Analysis of plastome arrangements in Lamprocapnos. (A) PCR strategy for detecting inversions and translocations. Arrowheads with red lines on the inside or outside of the circle indicate the position and orientation of the PCR primers used to confirm the structure of the plastid genome. (B) Assay results using primers designed to amplify 11 regions. Lane M contains the SolGent^TM 1 kb plus DNA ladder, and lanes (1–11) correspond to the numbers of the 11 PCR amplicons in (A) or (C). The full-length electrophoretic gel is presented in Supplementary Fig. 12. (C) Linear plastome map of Lamprocapnos with the 11 PCR amplicon sets. The genes above and below the horizontal line correspond to the genes in Fig. 1. (D) Graph showing the base per base depth of the sequencing coverage across the Lamprocapnos plastome with one IR region. The red dot-dashed line indicates the coverage of the plastome with two IRs.

Figure 4

Structural alignments of Papaveraceae plastomes using Mauve. The colored blocks represent collinear sequence blocks shared by all plastomes. Blocks drawn below the horizontal line indicate sequences found in an inverted orientation. Individual genes and strandedness are represented below the Euptelea genome block. Only one copy of the inverted repeat (IR) is shown for each plastome and pink boxes below each plastome block indicate its IR.

Figure 5

Model of plastome rearrangement in Lamprocapnos. (A) The ancestral plastome architecture of Papaveraceae (top), the hypothetical intermediate states (a to f), and the current Lamprocapnos plastome (bottom) are shown. Ancestral angiosperm genome structure is represented by Nicotiana tabacum, which is also conserved with gene order identical to three related species (Papaver, Coreanomecon, and Euptelea).

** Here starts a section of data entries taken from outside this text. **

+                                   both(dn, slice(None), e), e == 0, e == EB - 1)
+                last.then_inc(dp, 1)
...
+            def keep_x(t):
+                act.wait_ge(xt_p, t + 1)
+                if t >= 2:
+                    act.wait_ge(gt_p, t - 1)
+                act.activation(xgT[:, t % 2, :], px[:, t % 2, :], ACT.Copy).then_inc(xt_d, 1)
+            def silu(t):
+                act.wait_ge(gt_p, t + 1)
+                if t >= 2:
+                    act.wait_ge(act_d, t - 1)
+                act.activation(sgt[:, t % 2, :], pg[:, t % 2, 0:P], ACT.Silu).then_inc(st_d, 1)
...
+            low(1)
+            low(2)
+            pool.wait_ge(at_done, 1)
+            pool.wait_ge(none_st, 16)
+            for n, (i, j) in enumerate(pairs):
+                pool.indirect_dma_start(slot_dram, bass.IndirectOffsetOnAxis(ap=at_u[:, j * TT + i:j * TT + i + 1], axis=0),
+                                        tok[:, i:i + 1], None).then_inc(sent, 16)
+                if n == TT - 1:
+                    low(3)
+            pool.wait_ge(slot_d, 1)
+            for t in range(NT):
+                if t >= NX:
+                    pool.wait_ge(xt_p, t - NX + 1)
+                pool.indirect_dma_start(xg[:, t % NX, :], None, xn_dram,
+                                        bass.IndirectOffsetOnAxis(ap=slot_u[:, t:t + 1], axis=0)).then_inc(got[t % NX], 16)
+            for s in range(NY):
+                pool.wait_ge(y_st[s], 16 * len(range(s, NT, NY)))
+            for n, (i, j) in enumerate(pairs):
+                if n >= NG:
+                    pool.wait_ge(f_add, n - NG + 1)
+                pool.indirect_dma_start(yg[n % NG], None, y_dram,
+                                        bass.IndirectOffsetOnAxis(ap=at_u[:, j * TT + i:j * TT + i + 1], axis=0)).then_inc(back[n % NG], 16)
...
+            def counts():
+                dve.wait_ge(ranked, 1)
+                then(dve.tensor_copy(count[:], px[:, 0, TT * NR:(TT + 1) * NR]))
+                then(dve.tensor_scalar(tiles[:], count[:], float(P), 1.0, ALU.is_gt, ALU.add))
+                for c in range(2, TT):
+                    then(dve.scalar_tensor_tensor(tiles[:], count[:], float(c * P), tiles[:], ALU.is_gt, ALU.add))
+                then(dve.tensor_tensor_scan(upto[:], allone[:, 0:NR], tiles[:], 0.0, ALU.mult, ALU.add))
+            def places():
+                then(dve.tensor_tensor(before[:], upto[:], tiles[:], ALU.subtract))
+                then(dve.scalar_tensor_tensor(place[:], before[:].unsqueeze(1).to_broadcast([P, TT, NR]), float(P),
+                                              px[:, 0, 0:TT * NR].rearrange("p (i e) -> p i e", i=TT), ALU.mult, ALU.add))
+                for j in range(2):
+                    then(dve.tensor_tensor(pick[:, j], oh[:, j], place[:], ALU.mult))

The genes above and below the horizontal line are transcribed in rightward and leftward directions, respectively. Gray shading highlights inverted repeat (IR) regions with IR boundary shifts. The colored arrows correspond to the IR boundary shifts (dark green, the first IR contraction; light green, the subsequent IR contraction; dark blue, the first IR expansion; light blue, the subsequent IR expansion). The red boxes indicate the inferred inversion regions. The blue box indicates the rps2-atpA operon regions. (B) The hypothetical model for IR expansion and contraction is illustrated. IR expansion is generated with a double-strand break (DBS) event in IR_B, followed by strand invasion, expansion, and recombination in IR_A. IR contraction can likely occur via a similar mechanism. IR expansion and contraction can also occur from different directions.

Figure 6

Length variation in plastid accD and ycf1 of Lamprocapnos. (A) Schematic diagram of the genomic regions surrounding plastid accD. Boxes inside the accD gene (gray) indicate the conserved domain (acetyl-CoA carboxylase beta subunit; pink). The nucleotide and amino acid sequences of the plastid Lamprocapnos accD gene are shown in detail. Red boxes indicate the conserved domain of the acetyl-CoA carboxylase beta subunit. Blue boxes indicate amino acid repeat (AAR) motifs. (B) Amino acid sequences of plastid accD copies from six Lamprocapnos individuals. The dark and light blue boxes correspond to each AAR motif in (A). An asterisk indicates an amino acid sequence mismatch of the AAR motif. (C) Schematic diagram of genomic regions surrounding the plastid ycf1. Boxes inside the ycf1 gene (gray) indicate the conserved domain (pink) and three hotspot regions (red). Each amino acid sequence of the two hotspot regions of ycf1 copies from six Lamprocapnos individuals. Purple and orange boxes indicate amino acid repeat (AAR) motifs.

Figure 7

Variation in sequence divergence among Lamprocapnos. (A) Sequence divergence among Coreanomecon, Lamprocapnos, and Papaver plastid genes or functional groups of genes. (B) Boxplot distribution of the relative rates of d_N and d_S values for SC-to-IR genes from Lamprocapnos.